Records for this exercise.

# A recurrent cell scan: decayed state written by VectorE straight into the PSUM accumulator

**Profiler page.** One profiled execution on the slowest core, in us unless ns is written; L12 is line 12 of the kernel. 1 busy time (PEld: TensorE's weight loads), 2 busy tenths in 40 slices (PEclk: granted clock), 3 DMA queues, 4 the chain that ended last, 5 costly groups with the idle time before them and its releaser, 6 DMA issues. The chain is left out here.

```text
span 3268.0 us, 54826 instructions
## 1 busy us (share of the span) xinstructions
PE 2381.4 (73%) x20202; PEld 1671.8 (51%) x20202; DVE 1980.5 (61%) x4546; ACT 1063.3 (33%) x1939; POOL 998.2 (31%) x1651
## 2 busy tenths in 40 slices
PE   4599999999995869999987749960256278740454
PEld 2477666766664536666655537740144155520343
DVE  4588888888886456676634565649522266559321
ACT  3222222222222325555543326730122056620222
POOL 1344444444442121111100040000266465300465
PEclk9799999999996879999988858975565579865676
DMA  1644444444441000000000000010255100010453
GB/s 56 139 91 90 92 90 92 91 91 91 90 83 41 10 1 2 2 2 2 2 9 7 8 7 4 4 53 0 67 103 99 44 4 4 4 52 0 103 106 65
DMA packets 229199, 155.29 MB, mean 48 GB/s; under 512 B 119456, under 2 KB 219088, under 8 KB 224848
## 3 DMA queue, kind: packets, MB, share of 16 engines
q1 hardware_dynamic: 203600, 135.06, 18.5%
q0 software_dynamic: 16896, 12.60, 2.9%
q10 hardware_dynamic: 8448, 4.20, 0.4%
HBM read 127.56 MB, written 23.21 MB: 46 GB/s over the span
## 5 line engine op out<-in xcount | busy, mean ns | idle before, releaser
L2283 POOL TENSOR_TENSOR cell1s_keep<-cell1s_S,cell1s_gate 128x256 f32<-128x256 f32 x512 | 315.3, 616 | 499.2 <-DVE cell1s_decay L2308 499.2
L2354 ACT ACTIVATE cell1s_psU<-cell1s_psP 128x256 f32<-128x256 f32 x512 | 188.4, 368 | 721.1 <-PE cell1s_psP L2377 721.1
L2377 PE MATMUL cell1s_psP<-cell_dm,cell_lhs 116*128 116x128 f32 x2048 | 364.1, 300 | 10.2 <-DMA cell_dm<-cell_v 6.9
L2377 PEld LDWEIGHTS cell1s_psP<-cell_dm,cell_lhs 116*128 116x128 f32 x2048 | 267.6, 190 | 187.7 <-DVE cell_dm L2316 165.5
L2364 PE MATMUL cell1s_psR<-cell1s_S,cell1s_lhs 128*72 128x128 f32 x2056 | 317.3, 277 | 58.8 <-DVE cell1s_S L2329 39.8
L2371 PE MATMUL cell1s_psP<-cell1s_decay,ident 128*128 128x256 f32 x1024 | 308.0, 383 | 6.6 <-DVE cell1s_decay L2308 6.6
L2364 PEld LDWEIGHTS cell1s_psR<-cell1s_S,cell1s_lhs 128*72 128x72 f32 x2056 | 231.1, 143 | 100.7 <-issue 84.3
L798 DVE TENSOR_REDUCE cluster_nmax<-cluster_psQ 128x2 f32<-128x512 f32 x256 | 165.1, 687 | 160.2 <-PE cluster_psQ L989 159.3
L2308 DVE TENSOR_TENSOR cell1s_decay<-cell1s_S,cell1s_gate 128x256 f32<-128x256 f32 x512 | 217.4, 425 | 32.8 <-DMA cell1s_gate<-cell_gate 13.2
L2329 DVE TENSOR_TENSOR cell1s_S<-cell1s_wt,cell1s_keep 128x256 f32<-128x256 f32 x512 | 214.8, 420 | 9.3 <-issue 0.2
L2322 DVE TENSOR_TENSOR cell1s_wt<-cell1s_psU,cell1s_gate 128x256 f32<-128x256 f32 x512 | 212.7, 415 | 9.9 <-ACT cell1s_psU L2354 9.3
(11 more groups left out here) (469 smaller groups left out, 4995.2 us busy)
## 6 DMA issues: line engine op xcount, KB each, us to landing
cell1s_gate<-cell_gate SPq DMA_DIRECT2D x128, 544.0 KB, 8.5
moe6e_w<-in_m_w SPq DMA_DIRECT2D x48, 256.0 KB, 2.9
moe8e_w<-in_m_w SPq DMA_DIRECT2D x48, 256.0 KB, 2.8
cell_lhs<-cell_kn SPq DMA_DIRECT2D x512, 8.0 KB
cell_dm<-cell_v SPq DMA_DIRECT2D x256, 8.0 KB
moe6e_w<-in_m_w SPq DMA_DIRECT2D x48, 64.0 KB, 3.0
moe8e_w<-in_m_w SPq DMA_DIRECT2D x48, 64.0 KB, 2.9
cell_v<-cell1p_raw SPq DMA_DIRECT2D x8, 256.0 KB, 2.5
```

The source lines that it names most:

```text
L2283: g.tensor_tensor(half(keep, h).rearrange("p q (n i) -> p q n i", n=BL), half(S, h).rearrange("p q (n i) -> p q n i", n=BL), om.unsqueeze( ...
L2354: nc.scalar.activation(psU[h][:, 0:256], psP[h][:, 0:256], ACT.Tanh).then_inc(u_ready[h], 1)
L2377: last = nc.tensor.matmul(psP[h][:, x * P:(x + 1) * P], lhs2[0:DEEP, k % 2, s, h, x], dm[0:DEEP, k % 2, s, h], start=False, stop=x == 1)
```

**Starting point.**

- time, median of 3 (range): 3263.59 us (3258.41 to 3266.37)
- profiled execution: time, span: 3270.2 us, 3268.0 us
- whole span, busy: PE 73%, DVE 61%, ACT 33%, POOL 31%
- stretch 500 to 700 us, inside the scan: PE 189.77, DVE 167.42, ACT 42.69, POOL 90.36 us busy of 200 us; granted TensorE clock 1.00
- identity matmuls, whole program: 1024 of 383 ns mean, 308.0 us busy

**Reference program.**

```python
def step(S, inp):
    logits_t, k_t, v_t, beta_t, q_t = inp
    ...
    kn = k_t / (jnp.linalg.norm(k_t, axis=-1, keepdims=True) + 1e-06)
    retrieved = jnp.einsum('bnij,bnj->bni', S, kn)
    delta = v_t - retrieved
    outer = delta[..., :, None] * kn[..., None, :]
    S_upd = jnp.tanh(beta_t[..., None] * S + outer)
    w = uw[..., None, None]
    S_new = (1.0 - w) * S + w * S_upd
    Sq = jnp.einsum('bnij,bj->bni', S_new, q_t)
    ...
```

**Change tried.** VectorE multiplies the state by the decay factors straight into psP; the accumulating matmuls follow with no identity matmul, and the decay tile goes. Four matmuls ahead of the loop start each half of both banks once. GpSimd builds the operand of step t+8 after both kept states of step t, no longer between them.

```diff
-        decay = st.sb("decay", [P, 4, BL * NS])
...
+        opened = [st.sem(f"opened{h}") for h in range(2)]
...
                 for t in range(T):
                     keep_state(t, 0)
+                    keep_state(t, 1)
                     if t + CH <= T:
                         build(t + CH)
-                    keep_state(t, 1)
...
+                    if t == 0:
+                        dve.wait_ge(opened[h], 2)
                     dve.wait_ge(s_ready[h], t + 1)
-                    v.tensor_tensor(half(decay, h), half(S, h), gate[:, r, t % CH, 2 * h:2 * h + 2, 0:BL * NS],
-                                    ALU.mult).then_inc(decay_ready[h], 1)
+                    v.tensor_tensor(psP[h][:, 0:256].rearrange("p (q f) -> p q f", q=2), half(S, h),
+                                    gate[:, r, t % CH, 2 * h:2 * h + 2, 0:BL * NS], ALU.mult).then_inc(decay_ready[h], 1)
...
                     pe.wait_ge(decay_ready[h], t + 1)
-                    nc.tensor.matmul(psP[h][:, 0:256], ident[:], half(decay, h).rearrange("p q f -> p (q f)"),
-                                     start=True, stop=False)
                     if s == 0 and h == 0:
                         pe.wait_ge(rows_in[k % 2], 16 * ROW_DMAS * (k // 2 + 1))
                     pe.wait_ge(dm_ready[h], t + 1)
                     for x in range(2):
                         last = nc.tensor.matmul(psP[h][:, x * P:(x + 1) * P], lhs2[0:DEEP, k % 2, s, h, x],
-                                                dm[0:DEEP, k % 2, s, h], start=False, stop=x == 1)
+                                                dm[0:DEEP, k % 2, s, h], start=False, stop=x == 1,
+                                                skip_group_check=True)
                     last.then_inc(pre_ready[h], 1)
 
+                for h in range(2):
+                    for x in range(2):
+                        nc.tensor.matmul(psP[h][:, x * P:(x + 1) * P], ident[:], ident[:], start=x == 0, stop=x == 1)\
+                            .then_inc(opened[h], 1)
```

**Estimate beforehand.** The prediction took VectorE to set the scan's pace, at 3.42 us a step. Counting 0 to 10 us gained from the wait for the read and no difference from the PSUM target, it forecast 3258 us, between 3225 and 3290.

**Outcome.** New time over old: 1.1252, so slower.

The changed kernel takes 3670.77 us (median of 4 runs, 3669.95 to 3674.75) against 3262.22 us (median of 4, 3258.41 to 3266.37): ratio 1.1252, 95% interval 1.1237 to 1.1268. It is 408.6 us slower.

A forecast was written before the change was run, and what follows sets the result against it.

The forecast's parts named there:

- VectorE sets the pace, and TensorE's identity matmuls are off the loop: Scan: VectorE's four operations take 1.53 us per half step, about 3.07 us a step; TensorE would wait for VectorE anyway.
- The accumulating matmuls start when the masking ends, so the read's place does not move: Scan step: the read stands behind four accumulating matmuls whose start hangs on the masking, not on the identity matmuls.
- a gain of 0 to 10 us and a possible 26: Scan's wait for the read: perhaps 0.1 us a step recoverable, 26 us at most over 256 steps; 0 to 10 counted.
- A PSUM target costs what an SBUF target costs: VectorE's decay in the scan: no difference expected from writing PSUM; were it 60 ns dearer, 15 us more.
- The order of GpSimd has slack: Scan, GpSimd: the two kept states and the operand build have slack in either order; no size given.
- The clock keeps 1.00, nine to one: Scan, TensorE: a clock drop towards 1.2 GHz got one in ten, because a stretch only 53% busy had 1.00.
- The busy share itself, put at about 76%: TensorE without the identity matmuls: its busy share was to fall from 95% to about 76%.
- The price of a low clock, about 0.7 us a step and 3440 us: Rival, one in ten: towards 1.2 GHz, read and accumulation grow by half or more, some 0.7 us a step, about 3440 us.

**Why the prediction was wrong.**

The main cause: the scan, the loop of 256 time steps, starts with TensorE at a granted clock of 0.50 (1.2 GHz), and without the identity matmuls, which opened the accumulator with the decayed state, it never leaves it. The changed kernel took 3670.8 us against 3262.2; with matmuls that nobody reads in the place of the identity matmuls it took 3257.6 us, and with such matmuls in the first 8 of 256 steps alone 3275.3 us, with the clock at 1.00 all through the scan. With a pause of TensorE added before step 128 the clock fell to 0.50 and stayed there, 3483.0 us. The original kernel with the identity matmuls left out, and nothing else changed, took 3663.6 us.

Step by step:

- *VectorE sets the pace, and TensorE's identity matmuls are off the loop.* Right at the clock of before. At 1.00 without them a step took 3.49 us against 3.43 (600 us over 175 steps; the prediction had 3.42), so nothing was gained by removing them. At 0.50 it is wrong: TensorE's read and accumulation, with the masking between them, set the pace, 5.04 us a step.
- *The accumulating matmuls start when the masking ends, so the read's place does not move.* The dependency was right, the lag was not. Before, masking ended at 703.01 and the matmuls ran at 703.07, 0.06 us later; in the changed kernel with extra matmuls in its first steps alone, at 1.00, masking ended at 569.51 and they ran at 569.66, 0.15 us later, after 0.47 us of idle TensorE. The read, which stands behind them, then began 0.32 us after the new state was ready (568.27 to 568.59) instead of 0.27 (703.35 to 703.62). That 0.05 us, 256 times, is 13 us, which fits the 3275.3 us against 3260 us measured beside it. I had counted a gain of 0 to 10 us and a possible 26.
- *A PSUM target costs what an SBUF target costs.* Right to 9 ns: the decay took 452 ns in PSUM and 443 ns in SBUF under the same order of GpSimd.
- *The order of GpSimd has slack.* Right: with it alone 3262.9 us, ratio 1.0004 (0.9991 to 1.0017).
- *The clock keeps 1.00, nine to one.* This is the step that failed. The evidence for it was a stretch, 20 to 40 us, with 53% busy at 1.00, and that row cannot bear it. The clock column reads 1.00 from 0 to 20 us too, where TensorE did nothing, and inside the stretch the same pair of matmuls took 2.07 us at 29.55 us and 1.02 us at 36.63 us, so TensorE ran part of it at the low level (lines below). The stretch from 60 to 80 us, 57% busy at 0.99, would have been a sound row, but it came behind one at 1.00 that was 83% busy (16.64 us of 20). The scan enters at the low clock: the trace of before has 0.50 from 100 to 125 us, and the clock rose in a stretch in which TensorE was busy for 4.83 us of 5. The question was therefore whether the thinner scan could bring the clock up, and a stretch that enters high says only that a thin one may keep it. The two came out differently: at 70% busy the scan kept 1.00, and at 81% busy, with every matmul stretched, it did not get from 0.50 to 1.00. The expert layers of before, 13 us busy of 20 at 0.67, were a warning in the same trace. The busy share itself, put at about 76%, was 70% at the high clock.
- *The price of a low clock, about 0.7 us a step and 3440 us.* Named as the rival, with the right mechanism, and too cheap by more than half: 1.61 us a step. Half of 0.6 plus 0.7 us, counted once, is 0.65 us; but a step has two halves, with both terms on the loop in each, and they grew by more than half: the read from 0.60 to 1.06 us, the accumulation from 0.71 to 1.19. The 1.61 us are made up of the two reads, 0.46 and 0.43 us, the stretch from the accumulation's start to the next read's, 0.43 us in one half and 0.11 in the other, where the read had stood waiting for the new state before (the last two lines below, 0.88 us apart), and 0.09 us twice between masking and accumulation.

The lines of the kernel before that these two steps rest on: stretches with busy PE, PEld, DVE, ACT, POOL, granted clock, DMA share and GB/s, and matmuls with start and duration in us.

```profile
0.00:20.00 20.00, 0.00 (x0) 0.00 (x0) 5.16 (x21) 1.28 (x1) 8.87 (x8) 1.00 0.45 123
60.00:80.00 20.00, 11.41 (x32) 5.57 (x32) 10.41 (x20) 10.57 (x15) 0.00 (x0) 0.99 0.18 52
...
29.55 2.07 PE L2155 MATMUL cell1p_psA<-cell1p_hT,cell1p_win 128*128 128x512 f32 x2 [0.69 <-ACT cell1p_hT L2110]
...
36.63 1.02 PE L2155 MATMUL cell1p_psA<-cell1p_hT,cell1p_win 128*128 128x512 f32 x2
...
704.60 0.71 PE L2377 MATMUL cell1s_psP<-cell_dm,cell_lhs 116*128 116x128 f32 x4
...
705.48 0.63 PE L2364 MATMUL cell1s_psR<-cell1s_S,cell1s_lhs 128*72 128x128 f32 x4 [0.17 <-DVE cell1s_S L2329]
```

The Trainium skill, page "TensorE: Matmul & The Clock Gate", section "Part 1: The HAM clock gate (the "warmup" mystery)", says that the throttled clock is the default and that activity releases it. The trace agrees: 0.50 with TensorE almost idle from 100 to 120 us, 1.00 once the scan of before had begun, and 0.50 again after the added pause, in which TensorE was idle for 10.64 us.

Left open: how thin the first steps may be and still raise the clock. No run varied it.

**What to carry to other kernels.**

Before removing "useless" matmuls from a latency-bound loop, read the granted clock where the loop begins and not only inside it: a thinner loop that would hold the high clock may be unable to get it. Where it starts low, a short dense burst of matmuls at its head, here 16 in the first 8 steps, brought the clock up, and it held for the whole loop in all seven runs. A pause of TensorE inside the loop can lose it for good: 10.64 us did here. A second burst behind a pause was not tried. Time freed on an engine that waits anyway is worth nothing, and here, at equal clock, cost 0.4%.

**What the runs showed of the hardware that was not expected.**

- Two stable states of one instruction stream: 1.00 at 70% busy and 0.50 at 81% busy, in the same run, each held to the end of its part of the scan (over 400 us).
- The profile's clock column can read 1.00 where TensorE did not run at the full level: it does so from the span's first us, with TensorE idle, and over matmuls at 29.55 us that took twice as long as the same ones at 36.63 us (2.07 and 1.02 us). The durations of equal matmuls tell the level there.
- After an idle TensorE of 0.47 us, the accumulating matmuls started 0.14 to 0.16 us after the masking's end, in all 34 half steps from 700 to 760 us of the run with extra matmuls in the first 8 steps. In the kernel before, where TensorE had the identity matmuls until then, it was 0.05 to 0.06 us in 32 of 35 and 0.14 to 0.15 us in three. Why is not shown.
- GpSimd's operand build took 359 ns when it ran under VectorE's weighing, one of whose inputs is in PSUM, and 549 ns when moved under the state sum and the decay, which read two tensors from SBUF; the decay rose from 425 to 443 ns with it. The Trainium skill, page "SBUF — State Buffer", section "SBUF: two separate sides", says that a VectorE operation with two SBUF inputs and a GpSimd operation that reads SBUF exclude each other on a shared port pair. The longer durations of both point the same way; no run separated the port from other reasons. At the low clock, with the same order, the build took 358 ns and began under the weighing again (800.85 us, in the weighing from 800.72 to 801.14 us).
==
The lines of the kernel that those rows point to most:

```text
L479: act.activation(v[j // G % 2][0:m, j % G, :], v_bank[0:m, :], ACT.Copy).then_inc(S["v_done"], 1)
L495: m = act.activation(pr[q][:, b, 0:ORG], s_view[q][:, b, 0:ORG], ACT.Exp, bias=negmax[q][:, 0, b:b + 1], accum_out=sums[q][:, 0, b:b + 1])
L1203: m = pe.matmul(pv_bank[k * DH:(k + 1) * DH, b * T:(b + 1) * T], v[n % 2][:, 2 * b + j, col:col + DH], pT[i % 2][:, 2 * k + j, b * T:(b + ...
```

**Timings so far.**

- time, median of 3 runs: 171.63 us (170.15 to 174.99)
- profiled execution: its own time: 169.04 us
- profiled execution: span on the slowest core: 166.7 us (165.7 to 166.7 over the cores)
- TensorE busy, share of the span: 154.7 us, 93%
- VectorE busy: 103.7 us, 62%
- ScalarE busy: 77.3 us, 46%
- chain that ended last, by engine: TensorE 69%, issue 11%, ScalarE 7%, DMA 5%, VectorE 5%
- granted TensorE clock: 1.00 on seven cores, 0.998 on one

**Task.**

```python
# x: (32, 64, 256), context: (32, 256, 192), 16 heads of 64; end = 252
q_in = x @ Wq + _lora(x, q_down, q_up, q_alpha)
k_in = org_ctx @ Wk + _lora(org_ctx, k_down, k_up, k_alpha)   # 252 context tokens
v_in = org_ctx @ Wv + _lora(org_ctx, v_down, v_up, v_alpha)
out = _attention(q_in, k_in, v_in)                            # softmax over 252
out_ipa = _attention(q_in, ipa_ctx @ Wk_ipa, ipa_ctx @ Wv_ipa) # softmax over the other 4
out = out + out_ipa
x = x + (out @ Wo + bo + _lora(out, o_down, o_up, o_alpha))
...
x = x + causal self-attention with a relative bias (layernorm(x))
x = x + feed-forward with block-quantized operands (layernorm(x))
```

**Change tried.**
--
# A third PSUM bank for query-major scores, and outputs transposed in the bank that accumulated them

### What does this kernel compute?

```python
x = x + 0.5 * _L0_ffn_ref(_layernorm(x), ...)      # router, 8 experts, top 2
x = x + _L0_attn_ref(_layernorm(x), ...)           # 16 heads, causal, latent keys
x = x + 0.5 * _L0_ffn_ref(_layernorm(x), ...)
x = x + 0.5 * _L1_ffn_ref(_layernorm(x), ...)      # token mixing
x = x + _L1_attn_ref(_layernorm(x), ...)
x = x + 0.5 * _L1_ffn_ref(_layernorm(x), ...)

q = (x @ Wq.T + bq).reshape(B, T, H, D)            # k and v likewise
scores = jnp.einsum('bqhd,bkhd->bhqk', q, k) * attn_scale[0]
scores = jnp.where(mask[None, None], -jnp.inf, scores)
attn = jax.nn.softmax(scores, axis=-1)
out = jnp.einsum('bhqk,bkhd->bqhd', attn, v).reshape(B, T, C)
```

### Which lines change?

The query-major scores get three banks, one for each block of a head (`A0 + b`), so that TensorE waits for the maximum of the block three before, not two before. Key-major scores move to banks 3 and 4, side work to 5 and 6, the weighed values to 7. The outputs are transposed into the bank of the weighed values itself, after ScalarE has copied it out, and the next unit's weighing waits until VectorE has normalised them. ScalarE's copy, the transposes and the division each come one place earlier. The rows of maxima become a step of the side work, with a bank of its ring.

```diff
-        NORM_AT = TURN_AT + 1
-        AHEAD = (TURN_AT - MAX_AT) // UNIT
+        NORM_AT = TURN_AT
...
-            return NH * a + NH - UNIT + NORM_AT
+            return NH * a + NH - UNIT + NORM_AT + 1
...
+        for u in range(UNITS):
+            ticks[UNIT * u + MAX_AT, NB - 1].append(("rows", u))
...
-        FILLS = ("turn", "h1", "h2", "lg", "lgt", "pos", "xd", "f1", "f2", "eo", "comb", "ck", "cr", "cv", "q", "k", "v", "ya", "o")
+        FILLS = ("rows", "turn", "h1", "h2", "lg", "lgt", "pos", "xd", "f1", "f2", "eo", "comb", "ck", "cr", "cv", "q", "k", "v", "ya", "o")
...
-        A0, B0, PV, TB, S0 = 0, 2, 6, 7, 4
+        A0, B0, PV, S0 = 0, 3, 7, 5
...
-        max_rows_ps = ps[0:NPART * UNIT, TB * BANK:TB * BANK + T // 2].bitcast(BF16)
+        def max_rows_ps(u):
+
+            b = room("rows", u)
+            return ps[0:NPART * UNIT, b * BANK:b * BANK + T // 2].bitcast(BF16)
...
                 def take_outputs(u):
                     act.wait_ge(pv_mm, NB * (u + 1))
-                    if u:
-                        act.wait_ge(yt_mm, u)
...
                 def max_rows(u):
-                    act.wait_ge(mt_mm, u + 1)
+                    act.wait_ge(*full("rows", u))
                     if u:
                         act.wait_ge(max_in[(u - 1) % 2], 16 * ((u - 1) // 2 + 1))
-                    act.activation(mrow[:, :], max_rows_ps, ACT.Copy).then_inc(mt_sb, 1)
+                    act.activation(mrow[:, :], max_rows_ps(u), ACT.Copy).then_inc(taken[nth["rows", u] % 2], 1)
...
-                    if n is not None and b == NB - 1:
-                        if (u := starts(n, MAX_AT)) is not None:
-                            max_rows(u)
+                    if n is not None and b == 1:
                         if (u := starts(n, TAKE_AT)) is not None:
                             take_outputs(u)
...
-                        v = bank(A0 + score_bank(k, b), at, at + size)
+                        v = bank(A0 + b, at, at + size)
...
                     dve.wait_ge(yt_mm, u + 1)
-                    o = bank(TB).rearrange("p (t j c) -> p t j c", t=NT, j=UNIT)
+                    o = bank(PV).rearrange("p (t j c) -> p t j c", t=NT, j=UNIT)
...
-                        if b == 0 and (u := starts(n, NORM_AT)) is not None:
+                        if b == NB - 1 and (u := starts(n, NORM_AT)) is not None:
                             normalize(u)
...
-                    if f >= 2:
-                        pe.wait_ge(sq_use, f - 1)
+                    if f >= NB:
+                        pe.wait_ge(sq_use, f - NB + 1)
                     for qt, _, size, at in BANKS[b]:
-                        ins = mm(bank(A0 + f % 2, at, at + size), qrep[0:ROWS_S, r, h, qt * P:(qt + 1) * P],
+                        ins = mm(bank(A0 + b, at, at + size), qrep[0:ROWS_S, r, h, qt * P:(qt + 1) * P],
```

Exercise goal. What belongs in the answer is each line of the listing that contains the word "level".

Answer area.
- *The clock keeps 1.00, nine to one.* This is the step that failed. The evidence for it was a stretch, 20 to 40 us, with 53% busy at 1.00, and that row cannot bear it. The clock column reads 1.00 from 0 to 20 us too, where TensorE did nothing, and inside the stretch the same pair of matmuls took 2.07 us at 29.55 us and 1.02 us at 36.63 us, so TensorE ran part of it at the low level (lines below). The stretch from 60 to 80 us, 57% busy at 0.99, would have been a sound row, but it came behind one at 1.00 that was 83% busy (16.64 us of 20). The scan enters at the low clock: the trace of before has 0.50 from 100 to 125 us, and the clock rose in a stretch in which TensorE was busy for 4.83 us of 5. The question was therefore whether the thinner scan could bring the clock up, and a stretch that enters high says only that a thin one may keep it. The two came out differently: at 70% busy the scan kept 1.00, and at 81% busy, with every matmul stretched, it did not get from 0.50 to 1.00. The expert layers of before, 13 us busy of 20 at 0.67, were a warning in the same trace. The busy share itself, put at about 76%, was 70% at the high clock.
- The profile's clock column can read 1.00 where TensorE did not run at the full level: it does so from the span's first us, with TensorE idle, and over matmuls at 29.55 us that took twice as long as the same ones at 36.63 us (2.07 and 1.02 us). The durations of equal matmuls tell the level there.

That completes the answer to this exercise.